Programs like LSNA’s summer institute, in which teachers take an immersion course that includes tours of the community and exposure to such organizations as the Boys’ and Girls’ Clubs programs help teachers better understand and, in turn, serve families. “Schools are still repairing damage inflicted by NCLB, which put all of the focus on assessment and accountability and turned away from parent satisfaction,” Zrike says. “Schools need to be clear about what their priorities are, and they need to design activities around parents’ schedules. It’s not culturally sensitive to make them sit in front of a PowerPoint presentation for 45 minutes. We need to go out into local churches and the rest of the community.”

Replicating the LSNA Model

Marilyn Price-Mitchell, co-founder and president of the 15-year-old National ParentNet Association, a nonprofit organization that supplies structure for communities to communicate and problem solve, and Linda Serrato, deputy communications director of Parent Revolution, stress that parent engagement programs are far from one-size-fits-all and that each must be responsive to its individual community’s particular needs and goals. Parent Revolution, which has expanded beyond the LAUSD to include other districts in the state, focuses on empowering parents through parent unions, which provide organizational training in techniques such as how to run a meeting and keep a firm commitment.

Price-Mitchell says that global competition has created a new urgency for fully engaged parents. Her organization shares with LSNA the goal of striving to create more effective parents. ParentNet offers a range of resources on its Web site and provides a parent engagement starter kit, which includes a training manual and DVD on how to organize parents and keep them educated about school programs.

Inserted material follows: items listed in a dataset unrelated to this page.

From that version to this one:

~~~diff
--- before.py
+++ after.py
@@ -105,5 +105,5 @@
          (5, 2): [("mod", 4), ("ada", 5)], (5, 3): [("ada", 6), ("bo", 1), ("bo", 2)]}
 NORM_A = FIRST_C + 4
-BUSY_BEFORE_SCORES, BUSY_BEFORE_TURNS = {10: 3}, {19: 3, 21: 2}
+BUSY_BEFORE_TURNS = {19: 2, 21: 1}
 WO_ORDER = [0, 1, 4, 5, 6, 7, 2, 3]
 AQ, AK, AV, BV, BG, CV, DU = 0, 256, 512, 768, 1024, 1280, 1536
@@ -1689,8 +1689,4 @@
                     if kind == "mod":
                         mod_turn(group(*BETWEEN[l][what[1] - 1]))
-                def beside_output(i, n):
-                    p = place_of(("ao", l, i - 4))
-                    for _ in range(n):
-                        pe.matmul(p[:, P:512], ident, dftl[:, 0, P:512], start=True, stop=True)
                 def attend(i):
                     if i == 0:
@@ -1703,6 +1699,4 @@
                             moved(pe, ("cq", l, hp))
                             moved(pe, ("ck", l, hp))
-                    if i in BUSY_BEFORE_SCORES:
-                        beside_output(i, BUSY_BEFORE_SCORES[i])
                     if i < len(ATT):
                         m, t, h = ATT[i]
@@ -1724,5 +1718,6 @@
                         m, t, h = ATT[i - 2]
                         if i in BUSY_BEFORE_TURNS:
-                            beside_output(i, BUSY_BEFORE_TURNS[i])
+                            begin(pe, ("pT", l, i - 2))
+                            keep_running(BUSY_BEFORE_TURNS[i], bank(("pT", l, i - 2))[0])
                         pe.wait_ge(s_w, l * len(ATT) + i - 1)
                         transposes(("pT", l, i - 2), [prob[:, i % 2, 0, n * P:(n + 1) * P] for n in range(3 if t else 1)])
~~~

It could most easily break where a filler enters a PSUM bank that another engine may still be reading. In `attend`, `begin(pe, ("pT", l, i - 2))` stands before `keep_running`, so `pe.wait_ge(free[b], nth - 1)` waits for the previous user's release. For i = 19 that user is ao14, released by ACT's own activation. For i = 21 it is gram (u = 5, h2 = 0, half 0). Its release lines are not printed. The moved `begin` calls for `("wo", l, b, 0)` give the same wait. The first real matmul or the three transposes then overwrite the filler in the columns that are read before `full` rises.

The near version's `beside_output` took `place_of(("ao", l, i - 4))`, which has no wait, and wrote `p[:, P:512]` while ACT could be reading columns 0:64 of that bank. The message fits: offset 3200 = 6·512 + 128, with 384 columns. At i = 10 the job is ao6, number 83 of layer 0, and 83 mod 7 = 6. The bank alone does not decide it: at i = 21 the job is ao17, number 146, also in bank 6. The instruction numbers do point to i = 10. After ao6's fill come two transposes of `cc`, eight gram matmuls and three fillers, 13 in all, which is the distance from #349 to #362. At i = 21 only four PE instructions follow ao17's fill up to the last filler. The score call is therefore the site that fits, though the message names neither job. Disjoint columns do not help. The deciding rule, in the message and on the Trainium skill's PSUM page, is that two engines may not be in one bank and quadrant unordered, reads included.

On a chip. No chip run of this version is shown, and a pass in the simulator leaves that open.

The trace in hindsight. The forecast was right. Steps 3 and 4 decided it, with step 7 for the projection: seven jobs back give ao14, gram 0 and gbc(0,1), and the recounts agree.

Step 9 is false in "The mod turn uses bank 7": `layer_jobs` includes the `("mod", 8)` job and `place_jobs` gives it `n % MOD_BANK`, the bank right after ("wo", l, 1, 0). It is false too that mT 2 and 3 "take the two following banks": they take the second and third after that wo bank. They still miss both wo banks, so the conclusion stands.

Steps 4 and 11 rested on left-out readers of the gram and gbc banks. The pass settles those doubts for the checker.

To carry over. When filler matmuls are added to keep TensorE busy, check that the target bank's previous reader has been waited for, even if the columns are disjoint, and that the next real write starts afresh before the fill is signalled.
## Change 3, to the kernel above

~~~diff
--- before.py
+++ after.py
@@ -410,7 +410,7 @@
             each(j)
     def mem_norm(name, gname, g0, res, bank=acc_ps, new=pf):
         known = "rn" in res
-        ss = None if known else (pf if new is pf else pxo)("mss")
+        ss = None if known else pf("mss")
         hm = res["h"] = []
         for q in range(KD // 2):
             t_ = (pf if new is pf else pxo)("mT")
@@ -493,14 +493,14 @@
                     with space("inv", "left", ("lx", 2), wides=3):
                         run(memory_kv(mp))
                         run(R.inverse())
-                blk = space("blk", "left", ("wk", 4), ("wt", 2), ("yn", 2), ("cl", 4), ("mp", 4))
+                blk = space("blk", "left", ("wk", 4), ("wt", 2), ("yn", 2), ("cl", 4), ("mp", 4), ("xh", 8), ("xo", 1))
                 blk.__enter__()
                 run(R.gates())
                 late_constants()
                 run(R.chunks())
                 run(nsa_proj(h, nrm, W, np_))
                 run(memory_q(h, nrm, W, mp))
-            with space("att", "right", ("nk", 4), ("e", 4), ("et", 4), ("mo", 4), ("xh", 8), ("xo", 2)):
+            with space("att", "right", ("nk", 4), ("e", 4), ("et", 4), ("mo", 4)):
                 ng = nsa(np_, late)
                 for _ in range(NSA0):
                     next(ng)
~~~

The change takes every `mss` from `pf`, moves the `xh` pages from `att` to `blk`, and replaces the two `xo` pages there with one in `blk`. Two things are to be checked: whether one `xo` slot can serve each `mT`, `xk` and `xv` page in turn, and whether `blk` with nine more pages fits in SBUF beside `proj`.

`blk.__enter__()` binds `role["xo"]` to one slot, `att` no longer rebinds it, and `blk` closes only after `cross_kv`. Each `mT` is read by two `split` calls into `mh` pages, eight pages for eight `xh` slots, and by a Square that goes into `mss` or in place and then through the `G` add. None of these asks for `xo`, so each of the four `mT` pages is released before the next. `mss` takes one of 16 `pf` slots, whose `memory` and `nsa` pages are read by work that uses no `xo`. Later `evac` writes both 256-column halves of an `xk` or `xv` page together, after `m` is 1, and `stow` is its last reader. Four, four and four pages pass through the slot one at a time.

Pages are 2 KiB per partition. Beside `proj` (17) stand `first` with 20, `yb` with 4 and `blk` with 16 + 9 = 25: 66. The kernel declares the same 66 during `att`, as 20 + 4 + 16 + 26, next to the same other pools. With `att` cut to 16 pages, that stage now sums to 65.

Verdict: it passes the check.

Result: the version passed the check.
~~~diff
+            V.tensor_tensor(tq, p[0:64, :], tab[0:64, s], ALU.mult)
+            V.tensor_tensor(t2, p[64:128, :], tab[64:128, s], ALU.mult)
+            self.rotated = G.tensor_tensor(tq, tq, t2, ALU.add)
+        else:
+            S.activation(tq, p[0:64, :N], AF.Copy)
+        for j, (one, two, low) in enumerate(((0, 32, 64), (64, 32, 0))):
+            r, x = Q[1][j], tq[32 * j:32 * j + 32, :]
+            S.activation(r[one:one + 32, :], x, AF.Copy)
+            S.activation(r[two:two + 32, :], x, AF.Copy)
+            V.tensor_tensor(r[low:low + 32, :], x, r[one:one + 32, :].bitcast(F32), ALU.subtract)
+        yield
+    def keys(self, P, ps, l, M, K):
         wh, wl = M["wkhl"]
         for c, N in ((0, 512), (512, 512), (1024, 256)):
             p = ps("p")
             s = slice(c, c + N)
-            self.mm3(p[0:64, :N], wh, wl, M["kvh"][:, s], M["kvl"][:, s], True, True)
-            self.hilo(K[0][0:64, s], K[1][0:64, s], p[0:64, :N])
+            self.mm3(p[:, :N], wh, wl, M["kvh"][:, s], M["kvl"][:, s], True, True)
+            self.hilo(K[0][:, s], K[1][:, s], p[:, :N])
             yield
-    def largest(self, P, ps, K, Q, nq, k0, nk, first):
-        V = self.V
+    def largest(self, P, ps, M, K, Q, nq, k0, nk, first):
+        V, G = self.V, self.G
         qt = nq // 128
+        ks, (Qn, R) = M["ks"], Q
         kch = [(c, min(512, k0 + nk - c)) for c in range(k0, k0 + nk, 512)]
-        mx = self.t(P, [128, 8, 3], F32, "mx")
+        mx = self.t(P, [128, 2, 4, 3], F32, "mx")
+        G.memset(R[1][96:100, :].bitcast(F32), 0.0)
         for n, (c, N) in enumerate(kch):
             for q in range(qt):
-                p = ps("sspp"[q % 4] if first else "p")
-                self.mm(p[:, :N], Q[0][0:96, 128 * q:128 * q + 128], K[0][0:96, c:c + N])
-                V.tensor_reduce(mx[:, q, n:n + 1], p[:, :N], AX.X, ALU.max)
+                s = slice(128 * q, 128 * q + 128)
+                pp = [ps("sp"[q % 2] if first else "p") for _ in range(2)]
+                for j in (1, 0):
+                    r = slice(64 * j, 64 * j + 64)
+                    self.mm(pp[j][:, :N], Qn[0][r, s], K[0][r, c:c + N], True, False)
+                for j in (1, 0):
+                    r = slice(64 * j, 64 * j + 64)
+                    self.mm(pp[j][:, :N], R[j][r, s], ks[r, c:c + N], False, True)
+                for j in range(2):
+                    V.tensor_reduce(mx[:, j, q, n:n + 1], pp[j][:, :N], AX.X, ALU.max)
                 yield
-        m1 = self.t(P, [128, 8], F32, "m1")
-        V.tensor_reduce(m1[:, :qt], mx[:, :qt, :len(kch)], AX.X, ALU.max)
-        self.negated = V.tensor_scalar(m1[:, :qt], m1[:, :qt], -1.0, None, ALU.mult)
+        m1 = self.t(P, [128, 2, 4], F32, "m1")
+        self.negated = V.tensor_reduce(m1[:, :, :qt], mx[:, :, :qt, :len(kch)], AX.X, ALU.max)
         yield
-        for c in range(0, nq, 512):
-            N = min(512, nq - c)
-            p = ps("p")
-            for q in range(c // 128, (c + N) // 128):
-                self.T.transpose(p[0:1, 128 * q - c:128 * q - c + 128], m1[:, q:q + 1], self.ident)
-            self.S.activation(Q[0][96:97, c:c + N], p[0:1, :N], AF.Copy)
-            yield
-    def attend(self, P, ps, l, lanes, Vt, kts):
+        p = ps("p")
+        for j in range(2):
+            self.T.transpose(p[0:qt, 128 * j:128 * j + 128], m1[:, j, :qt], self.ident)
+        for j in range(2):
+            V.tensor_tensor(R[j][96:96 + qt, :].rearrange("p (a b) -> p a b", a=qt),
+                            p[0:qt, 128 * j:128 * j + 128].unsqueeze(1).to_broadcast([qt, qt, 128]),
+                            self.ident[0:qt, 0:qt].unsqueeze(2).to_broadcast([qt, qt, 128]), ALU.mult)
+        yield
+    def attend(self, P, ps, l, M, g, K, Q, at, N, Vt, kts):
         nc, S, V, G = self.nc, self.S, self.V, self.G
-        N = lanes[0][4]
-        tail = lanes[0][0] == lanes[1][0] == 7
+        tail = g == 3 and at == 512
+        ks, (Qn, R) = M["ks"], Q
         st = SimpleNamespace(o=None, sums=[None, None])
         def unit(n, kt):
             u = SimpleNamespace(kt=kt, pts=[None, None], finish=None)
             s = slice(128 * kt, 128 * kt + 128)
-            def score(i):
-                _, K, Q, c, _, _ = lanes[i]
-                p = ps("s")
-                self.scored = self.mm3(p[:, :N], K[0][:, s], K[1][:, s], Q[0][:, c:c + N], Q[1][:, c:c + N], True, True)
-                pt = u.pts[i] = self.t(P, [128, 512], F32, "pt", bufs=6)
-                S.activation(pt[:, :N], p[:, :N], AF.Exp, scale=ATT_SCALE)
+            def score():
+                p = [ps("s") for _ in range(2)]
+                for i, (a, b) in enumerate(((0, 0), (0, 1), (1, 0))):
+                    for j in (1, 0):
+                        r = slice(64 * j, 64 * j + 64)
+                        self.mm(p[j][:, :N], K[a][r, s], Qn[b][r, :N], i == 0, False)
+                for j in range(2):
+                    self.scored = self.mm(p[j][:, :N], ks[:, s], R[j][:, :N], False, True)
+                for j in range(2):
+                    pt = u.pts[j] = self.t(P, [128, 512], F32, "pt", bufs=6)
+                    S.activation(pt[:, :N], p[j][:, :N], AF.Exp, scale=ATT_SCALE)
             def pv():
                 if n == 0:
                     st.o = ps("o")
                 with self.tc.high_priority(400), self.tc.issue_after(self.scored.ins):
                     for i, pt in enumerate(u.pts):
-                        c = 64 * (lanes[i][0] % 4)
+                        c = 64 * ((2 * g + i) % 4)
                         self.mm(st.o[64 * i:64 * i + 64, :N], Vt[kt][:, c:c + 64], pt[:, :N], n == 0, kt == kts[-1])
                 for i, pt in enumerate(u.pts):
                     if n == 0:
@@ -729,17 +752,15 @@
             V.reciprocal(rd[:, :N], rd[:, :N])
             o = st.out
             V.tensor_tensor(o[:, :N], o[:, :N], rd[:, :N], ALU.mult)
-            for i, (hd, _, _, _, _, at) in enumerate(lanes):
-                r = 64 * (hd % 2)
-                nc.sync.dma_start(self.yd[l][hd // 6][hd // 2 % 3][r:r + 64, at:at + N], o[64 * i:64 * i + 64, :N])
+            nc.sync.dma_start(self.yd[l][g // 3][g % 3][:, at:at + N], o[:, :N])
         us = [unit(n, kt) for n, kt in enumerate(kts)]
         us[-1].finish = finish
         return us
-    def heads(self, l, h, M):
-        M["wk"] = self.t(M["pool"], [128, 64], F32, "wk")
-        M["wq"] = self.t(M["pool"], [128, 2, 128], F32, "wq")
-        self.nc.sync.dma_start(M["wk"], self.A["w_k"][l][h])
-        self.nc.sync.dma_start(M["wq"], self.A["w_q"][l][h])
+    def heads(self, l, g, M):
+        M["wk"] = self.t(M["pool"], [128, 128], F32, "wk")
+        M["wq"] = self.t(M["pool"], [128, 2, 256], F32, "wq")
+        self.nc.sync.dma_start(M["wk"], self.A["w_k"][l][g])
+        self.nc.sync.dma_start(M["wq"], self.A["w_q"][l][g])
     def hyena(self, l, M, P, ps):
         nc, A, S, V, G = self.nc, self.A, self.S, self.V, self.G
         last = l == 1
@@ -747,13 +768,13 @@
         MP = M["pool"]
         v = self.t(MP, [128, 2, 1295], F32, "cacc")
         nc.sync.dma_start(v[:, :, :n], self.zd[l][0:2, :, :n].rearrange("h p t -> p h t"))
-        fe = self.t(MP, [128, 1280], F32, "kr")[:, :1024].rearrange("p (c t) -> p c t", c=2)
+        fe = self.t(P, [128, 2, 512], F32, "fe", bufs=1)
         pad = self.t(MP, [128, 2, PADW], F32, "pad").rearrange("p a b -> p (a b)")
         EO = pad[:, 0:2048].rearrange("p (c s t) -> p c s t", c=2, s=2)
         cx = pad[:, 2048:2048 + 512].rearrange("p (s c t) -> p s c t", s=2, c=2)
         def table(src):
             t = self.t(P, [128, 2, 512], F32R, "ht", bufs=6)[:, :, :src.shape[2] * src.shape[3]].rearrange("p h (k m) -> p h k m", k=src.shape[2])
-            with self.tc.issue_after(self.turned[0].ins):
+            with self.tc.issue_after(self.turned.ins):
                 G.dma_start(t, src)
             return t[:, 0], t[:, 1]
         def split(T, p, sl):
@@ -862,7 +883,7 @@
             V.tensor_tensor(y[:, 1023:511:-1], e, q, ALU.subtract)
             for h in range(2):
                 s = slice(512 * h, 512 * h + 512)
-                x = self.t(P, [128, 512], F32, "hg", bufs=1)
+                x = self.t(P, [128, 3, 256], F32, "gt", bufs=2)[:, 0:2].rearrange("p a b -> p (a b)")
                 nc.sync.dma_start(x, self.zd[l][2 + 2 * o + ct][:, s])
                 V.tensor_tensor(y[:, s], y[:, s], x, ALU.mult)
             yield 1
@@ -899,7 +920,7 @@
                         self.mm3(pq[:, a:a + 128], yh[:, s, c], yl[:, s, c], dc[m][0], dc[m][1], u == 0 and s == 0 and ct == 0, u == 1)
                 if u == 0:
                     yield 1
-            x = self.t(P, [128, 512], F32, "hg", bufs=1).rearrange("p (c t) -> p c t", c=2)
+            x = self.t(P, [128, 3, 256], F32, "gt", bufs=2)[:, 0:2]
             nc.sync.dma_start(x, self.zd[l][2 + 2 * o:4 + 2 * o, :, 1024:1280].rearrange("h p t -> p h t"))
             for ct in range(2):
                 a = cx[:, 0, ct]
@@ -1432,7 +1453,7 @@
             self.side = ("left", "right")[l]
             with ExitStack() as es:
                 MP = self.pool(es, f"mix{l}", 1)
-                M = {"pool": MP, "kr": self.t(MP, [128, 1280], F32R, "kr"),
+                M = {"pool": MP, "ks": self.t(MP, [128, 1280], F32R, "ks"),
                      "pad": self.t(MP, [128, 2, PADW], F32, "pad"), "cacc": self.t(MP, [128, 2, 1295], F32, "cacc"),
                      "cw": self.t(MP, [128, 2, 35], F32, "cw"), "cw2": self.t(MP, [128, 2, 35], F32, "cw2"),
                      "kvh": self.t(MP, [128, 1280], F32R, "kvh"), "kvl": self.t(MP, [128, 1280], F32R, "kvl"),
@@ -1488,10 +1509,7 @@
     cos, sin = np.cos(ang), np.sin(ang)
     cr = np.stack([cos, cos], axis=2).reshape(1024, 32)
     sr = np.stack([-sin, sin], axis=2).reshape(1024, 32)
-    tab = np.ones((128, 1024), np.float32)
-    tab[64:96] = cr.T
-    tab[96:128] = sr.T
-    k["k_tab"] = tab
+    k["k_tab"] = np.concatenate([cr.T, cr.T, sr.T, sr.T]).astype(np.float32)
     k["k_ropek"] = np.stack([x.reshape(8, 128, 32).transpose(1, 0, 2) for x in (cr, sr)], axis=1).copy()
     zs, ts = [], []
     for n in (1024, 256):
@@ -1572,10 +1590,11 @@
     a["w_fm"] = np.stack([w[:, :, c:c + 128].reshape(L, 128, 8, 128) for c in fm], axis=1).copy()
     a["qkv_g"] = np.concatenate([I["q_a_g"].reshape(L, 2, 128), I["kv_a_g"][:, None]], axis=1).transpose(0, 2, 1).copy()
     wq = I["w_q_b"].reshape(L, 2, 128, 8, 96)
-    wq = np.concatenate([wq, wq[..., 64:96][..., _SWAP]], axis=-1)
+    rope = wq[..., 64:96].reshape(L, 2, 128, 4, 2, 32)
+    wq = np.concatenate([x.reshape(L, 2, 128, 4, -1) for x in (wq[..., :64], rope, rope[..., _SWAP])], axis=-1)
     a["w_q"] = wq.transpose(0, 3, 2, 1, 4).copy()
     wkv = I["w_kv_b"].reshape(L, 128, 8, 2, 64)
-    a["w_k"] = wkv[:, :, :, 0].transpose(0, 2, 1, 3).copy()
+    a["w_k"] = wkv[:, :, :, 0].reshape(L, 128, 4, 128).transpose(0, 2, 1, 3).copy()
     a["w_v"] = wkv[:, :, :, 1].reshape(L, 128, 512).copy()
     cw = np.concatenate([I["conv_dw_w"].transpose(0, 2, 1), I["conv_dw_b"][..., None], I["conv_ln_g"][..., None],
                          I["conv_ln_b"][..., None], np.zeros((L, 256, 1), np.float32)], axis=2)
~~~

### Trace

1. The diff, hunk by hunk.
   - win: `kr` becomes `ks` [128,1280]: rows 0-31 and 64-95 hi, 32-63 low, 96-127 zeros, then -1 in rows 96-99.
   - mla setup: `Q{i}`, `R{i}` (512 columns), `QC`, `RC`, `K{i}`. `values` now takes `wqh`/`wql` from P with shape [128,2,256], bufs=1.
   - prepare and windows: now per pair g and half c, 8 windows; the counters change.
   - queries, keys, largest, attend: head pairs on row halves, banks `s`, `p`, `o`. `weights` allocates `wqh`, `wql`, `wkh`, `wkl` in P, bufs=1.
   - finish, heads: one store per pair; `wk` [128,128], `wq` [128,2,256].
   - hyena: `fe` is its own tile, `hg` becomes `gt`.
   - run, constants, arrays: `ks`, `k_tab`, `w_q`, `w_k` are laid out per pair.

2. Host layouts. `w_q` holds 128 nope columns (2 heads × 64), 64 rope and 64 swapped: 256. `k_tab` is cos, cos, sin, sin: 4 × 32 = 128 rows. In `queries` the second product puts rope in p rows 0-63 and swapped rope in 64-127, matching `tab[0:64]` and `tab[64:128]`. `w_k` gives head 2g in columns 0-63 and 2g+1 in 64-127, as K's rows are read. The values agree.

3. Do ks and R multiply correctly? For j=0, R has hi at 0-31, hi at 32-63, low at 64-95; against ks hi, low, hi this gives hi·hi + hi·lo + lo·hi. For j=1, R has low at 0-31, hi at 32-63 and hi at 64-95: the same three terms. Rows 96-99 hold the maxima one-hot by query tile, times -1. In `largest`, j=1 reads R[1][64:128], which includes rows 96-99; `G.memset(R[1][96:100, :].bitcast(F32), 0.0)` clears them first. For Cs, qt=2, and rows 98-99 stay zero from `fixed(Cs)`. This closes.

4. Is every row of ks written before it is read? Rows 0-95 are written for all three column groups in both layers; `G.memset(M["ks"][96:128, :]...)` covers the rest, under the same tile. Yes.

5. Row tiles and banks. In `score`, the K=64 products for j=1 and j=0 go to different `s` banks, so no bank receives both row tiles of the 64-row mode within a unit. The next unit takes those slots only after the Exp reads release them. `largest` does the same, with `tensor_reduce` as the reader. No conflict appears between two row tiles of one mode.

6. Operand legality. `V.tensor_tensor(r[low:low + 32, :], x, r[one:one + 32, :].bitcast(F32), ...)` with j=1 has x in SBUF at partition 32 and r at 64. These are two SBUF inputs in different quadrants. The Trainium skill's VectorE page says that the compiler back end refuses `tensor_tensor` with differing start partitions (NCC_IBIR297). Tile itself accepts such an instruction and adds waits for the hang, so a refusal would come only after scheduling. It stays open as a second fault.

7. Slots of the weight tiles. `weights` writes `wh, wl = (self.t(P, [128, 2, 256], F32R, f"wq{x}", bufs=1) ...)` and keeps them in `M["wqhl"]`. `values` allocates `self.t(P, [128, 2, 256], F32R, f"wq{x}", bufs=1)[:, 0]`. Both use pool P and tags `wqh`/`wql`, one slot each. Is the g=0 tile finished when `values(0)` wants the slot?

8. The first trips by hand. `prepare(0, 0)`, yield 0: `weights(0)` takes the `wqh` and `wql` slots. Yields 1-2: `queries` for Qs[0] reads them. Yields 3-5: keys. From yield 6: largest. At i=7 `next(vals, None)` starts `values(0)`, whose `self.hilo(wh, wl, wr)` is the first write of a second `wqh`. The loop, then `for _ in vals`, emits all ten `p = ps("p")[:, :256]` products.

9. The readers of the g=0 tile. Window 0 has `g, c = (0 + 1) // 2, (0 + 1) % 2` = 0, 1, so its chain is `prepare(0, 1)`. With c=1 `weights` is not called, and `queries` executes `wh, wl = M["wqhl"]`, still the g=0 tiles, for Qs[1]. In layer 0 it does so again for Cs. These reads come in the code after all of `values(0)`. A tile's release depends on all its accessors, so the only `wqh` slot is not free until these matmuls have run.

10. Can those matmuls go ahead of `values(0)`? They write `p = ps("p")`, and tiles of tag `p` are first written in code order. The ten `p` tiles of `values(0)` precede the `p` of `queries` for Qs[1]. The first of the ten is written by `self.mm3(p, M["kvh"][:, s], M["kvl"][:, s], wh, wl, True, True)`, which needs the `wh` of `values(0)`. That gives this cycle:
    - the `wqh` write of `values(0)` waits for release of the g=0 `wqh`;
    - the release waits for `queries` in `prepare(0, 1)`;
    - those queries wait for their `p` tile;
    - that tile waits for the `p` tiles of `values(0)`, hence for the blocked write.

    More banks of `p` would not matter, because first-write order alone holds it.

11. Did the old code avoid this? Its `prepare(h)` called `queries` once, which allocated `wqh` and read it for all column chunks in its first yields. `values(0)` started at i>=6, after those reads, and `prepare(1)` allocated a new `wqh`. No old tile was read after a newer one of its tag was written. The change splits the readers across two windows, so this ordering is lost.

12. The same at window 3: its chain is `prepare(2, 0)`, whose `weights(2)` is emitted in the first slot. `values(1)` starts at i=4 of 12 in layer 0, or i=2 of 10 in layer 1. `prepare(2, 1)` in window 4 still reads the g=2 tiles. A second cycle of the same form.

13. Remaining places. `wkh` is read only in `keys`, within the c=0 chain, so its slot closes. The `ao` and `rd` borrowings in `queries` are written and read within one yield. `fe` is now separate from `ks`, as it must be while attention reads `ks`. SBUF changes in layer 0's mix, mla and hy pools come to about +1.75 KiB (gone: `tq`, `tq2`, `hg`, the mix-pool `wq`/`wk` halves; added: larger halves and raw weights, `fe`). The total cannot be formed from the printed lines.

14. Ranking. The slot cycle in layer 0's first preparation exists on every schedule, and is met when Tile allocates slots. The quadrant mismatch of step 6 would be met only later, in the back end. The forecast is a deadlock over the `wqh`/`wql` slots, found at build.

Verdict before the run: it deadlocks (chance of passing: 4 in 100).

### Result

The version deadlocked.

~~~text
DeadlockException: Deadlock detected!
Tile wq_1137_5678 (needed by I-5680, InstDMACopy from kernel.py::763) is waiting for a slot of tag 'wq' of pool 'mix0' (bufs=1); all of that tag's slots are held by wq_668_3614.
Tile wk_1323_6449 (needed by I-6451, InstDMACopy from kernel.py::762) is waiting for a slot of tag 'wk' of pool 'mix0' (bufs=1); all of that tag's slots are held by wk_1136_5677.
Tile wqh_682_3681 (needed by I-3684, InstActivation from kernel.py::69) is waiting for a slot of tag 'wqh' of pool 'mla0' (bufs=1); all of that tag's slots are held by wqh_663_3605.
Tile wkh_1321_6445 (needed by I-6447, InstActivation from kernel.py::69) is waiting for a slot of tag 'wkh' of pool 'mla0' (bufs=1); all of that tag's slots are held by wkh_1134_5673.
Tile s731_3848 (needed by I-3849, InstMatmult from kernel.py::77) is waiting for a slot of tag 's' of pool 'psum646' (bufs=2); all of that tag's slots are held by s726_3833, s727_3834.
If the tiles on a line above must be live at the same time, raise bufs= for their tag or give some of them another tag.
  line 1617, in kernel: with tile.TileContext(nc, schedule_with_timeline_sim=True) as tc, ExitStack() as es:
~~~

Changing Ingrained Attitudes

“The farther away people are from the LSNA program, the more it may seem like a lot to ask of teachers,” says Hong, who’s seen principals go from adamantly opposing the program to acceptance.. “But the closer you get, the more you realize it’s not more work for teachers and administrators.”

The secret of LSNA’s long-term success, says Zrike, lies in the fact that parents are really heard. “They have a sense of purpose, and they’ve been given the tools and the education to assume leadership roles in schools and the community.”

Susan McLester is a contributor for District Administration.